Tüp bebek tedavisi hemen hemen herkese uygulanabilen bir tedavi yöntemidir. Çiftin birinde ya da ikisinde görülen doğurganlık önleyici durumlar olduğunda tüp bebek tedavisi devreye girer. Doğurganlık önleyici durum laboratuar ortamında tıbbi açıdan desteklenerek halledilmeye çalışılmaktadır. Bir nevi yardımcı üreme olarak da nitelendirilen bu yöntemin en son noktasında ise annede gerçekleşen yumurta döllenmesinin laboratuar ortamında tıbben gerçekleştirilmesi söz konusudur.
Tüp bebek tedavisi bebek sahibi olmak isteyen, bu konuda zorlanan ve bu tedaviye ihtiyaç duyan hemen hemen her birey için mümkün olan bir tedavi yöntemidir. Bu yöntem sayesinde yardım alarak bebek sahibi olmanız çoğunlukla her birey için mümkündür. Tüp bebek tedavisi çoğunlukla kısırlık, sperm kalitesi düşüklüğü, enfeksiyon, aşırı kilo ya da ileri yaş durumlarında başvurulan bir yöntemdir. Eğer her iki aday için de mümkünse tüp bebek tedavisine başlanmaktadır.
Tüp Bebek Tedavisi Nasıl Yapılmaktadır?
Basit yöntemle anlatmak gerekirse kadının üreme organından alınan yumurta ile erkeğin üreme organından alınan sperm laboratuar ortamında döllenmektedir. Yavaş yavaş döllenen yumurtalar laboratuar ortamında takip edilmektedir. Laboratuar ortamında takip edilen yumurtalar bölünmeye ve embriyo adını verdiğimiz bir sonraki aşamaya geçmeye başlar.
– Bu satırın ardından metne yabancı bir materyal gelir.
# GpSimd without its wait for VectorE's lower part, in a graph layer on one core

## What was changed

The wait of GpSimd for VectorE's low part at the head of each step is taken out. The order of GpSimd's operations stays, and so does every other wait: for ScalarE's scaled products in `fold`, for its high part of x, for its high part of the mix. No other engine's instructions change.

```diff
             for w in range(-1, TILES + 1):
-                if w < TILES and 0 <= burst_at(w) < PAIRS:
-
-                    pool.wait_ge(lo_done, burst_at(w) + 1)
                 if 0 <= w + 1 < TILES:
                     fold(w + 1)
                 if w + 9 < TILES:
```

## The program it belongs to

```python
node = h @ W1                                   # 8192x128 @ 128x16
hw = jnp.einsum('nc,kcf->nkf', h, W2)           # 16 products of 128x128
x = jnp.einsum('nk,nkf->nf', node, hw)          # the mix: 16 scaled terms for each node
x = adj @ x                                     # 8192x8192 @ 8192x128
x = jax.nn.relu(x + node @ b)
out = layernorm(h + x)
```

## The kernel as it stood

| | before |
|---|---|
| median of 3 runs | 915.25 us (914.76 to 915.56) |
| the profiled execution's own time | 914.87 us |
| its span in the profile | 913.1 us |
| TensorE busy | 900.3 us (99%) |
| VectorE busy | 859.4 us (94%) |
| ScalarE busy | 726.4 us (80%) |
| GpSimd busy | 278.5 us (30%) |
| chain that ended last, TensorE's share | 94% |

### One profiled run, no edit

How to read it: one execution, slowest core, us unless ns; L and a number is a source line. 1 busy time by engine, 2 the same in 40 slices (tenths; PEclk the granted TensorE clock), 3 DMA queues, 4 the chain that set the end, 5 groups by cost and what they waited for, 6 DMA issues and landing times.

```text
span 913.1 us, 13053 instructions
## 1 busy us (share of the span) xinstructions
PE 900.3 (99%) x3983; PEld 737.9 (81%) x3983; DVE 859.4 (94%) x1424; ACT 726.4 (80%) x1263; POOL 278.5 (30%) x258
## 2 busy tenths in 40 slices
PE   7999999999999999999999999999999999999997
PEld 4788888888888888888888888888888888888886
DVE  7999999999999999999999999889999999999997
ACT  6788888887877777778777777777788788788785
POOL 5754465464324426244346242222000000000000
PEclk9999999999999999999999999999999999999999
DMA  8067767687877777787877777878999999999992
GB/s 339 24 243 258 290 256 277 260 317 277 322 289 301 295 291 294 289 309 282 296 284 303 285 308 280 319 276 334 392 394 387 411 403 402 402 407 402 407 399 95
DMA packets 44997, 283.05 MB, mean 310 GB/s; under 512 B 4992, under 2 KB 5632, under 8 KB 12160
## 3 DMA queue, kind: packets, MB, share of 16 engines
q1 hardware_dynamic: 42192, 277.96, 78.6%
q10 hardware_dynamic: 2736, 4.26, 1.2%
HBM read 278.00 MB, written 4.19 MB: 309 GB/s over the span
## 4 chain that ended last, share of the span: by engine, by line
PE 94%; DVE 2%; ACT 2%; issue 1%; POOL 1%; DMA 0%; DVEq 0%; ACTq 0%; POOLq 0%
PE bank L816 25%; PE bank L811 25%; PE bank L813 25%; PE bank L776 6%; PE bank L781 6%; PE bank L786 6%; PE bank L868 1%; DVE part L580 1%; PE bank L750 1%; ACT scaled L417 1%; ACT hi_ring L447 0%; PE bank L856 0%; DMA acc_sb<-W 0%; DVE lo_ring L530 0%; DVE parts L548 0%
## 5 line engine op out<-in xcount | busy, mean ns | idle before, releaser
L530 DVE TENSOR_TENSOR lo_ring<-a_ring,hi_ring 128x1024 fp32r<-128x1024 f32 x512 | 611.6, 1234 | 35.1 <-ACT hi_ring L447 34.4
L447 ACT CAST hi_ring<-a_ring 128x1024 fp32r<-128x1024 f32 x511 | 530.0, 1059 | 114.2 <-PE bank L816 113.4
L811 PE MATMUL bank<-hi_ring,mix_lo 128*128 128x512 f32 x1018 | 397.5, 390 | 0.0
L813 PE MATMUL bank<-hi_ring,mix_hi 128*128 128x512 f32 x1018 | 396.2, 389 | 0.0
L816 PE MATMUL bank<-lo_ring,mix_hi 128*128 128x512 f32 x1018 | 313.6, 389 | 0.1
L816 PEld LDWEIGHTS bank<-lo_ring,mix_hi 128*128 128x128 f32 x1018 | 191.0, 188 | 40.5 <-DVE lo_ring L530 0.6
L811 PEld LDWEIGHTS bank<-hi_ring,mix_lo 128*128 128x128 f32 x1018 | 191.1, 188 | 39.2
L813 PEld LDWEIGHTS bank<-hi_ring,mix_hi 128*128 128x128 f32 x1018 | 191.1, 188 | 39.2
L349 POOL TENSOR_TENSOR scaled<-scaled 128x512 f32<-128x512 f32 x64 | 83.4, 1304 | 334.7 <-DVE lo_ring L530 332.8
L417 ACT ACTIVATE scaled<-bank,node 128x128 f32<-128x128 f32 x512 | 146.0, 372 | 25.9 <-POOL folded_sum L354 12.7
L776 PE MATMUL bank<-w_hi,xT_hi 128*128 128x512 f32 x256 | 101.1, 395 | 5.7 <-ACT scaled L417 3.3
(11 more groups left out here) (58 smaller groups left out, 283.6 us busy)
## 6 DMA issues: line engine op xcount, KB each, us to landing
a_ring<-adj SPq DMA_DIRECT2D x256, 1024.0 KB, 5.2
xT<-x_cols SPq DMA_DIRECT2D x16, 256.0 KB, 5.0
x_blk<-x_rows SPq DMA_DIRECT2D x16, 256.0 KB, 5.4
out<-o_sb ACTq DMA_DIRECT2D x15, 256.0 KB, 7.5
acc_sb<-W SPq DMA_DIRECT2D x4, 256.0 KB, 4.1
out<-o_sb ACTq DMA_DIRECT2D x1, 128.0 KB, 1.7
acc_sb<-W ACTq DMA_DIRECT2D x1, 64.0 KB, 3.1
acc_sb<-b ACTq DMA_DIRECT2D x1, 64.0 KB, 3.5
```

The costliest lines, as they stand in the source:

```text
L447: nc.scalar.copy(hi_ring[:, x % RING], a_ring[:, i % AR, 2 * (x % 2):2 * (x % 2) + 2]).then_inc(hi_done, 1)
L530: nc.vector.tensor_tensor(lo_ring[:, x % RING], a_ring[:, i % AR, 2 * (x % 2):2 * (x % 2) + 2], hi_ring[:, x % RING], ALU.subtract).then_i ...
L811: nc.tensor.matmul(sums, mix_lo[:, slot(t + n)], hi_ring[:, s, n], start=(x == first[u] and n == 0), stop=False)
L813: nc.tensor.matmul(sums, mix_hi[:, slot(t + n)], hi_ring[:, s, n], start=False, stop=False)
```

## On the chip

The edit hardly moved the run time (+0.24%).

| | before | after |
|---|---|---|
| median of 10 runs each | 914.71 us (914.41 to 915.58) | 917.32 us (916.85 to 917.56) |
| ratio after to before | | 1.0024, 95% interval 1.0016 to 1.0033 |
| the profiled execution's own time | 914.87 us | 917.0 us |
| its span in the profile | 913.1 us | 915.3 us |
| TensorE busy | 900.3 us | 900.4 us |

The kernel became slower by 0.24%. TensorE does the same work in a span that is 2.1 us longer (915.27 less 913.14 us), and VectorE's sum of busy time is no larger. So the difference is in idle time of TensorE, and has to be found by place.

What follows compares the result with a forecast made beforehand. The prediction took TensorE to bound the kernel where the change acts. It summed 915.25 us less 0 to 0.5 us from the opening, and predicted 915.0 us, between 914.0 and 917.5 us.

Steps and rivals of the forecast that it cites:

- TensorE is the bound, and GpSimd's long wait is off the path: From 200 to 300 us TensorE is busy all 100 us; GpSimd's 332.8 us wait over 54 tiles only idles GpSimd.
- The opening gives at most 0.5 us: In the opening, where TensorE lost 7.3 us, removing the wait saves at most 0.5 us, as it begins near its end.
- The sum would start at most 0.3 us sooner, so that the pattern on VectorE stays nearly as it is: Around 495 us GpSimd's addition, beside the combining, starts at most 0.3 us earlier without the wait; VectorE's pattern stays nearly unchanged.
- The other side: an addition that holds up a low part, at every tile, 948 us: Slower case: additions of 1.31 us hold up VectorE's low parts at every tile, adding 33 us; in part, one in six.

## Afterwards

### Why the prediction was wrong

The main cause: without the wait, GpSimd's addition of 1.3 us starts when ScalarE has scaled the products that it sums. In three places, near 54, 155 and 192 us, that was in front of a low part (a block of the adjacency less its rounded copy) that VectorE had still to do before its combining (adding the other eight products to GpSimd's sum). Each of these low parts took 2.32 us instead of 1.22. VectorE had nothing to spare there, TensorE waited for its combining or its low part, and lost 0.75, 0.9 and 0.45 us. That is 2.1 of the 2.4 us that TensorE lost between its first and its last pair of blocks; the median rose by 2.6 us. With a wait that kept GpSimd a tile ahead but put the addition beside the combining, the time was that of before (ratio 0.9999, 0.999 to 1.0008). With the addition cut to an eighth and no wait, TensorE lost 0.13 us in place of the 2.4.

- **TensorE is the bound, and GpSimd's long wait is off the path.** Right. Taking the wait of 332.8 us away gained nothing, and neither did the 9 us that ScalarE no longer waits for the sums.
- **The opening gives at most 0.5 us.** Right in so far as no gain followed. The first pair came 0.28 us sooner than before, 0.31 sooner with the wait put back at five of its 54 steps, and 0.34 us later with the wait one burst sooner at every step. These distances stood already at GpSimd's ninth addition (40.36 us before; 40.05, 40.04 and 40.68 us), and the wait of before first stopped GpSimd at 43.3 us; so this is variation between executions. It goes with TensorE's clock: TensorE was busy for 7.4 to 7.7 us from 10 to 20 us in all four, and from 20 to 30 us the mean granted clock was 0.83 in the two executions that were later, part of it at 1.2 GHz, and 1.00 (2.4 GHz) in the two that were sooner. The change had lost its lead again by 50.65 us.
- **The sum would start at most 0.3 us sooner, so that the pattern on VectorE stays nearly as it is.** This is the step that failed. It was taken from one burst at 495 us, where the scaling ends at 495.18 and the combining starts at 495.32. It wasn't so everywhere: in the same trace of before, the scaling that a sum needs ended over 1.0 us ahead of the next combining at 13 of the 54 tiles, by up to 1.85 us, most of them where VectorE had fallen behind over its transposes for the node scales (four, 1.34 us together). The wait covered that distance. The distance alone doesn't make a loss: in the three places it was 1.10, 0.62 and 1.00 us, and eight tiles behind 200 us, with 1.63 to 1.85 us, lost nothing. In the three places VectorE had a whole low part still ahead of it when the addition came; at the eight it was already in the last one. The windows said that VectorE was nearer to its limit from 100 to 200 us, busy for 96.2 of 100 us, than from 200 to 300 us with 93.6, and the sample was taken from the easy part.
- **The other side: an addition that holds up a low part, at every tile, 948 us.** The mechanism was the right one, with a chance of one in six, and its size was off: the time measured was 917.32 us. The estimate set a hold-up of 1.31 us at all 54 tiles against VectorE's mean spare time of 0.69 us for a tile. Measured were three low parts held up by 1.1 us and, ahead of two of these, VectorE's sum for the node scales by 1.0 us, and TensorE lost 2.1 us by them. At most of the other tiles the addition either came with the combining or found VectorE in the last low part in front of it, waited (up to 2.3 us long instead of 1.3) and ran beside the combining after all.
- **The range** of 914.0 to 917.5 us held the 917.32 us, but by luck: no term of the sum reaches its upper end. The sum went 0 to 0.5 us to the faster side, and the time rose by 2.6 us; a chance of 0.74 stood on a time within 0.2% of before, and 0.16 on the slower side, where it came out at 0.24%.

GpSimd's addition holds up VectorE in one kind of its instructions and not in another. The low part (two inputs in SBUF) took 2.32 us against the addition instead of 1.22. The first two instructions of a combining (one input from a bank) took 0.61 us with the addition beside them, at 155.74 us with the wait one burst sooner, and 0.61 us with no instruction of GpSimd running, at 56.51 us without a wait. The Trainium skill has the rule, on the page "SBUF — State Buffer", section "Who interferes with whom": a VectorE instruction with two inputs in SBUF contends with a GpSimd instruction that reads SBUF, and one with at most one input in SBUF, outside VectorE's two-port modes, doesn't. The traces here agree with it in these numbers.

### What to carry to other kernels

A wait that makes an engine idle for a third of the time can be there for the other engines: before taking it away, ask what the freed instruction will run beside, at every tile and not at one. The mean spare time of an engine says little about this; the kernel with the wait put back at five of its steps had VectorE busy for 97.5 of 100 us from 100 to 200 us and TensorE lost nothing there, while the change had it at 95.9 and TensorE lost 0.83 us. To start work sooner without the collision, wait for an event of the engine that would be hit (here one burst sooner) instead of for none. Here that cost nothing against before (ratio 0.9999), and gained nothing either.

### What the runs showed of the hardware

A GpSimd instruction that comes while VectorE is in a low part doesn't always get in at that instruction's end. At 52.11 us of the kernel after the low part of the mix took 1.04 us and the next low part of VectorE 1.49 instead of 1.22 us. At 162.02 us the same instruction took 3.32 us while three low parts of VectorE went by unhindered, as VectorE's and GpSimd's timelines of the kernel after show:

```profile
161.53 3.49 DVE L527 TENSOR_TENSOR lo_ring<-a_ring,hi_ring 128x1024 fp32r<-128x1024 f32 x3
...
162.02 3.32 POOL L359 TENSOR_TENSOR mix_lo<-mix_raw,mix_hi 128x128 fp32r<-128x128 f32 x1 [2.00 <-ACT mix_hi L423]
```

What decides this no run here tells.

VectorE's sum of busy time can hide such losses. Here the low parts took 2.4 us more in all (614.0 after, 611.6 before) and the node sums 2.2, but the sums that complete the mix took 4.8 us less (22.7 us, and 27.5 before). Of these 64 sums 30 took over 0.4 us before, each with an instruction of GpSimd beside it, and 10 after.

Döllenen yumurtalar embriyo aşamasında hala laboratuar ortamında bulunmaktadır.

Daha sonra laboratuar ortamında döllenen yumurtalar, embriyoya dönüştükten sonra anne adayının rahmine yerleştirilmektedir. Döllenen yumurtalar anne adayının rahmine yerleştirildikten sonra süreç normal gebelik süreci gibi işlemeye devam eder. Bu noktaya gelene kadar sadece yumurtaların döllenme işlemi laboratuar ortamında yapılmaktadır. Sperm ve yumurtanın döllenme işlemi laboratuar ortamında yardım alınarak yapılır. Döllenme işleminden sonra bölünen yumurtalar anne adayının rahmine yerleştirilmektedir.
Tüp Bebekte Embriyo Transferi
Tüp bebekte laboratuar ortamında gerçekleştirilen yumurta döllenmesinden sonra anne adayının rahmine yerleştirilen yumurtaların rahimde tutunup tutunmayacağı, gebelik sonucu verip vermeyeceği tamamen sürece kalmış bir durumdur. Rahme yapılan embriyo transferi bu tedavideki en önemli kısımlardan biridir. En son nokta olan embriyo transferi gebelik adımı için oldukça önemli bir değer taşımaktadır.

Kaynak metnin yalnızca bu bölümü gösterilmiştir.